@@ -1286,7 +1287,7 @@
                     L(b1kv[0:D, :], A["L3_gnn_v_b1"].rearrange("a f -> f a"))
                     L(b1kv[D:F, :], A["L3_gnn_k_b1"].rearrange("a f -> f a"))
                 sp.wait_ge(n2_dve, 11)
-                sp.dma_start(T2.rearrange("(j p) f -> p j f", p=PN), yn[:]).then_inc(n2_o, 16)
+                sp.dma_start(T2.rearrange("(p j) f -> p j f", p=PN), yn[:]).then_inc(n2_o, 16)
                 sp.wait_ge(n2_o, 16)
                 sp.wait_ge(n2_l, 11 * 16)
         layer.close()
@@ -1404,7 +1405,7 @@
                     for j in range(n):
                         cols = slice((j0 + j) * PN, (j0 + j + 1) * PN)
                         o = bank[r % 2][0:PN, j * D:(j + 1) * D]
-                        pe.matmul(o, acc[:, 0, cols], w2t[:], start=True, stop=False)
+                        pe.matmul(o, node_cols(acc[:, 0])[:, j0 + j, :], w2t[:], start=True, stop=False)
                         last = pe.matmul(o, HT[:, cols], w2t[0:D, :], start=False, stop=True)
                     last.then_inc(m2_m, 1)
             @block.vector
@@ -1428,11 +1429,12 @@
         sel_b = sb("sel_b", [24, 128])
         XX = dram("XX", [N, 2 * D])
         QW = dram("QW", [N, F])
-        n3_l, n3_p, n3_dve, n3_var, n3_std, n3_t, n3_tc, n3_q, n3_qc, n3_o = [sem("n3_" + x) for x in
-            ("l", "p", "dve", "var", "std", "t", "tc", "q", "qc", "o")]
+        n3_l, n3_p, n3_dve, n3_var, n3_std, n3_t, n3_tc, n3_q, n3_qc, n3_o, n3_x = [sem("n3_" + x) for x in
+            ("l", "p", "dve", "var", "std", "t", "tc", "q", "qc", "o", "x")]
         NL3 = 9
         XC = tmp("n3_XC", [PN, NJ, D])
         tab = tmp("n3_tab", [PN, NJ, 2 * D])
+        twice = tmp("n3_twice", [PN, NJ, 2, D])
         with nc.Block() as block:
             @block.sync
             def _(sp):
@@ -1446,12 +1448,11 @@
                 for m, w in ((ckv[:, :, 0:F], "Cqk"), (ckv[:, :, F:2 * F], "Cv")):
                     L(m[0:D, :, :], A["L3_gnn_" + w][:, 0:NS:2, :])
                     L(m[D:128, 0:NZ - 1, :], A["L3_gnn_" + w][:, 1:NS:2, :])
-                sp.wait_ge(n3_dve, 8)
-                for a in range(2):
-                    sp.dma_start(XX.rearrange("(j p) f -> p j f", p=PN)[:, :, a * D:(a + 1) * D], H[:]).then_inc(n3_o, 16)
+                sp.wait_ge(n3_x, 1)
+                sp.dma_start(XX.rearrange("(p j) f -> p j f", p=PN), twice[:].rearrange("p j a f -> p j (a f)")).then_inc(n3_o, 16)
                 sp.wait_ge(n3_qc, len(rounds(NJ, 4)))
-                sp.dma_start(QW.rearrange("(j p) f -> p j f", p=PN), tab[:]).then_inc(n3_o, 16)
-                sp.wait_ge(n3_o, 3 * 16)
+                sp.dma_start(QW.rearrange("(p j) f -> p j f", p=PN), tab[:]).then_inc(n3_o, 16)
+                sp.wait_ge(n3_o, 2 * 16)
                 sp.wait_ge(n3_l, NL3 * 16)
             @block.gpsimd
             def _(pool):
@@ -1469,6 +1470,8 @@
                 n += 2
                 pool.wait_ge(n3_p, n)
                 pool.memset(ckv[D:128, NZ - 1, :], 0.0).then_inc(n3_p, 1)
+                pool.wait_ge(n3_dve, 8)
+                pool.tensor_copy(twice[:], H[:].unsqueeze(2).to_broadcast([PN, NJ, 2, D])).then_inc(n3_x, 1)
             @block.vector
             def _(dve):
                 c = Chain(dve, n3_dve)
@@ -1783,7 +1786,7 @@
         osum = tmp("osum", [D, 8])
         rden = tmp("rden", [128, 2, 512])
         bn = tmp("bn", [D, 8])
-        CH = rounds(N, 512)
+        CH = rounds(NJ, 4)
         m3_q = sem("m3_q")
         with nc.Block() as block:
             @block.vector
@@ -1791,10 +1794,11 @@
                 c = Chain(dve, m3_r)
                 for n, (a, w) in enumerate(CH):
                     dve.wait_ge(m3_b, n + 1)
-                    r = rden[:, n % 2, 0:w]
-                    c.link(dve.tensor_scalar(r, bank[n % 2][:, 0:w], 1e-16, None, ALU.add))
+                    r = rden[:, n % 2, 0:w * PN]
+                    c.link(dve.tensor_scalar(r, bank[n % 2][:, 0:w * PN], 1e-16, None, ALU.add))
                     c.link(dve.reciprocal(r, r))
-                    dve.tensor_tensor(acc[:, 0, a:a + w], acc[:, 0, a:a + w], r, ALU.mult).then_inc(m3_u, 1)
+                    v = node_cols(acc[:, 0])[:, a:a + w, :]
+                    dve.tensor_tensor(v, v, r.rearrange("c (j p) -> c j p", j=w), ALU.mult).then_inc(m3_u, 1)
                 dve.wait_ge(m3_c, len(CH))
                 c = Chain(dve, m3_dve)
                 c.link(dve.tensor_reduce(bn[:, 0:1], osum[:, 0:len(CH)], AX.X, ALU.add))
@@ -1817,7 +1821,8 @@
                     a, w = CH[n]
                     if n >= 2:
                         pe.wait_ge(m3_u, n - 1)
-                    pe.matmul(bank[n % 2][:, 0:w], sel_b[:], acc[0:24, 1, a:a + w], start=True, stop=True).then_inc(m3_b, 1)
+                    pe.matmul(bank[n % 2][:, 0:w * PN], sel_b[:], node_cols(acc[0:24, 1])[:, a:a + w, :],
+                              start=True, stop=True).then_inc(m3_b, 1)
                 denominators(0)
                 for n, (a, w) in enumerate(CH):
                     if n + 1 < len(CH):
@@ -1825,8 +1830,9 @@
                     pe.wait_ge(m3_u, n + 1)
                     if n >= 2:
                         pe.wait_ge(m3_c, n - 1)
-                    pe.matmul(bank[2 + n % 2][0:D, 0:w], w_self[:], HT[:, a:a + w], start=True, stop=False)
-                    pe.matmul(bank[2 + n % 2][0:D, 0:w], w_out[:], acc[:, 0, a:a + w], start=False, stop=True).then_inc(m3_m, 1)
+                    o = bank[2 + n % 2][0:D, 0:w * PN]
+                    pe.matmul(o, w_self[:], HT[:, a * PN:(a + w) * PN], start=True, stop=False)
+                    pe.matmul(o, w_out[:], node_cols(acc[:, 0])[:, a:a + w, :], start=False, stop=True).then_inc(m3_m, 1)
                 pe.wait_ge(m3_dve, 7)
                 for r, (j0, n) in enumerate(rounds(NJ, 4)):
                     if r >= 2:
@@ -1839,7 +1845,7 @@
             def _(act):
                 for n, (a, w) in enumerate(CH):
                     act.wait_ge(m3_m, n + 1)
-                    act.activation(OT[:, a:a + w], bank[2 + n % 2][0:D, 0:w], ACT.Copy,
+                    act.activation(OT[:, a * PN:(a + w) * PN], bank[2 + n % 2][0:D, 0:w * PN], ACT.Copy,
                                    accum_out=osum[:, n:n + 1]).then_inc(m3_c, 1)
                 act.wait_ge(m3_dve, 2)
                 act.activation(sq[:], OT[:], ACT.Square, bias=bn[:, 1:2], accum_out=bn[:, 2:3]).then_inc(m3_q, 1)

### Exercise directions
An exact, complete copy of the lines above from the one with "[PN, NJ, 2 * D])" through the one with "w][:, 0:NS:2, :])" is the whole answer.

### Your solution
         tab = tmp("n3_tab", [PN, NJ, 2 * D])
+        twice = tmp("n3_twice", [PN, NJ, 2, D])
         with nc.Block() as block:
             @block.sync
             def _(sp):
@@ -1446,12 +1448,11 @@
                 for m, w in ((ckv[:, :, 0:F], "Cqk"), (ckv[:, :, F:2 * F], "Cv")):
                     L(m[0:D, :, :], A["L3_gnn_" + w][:, 0:NS:2, :])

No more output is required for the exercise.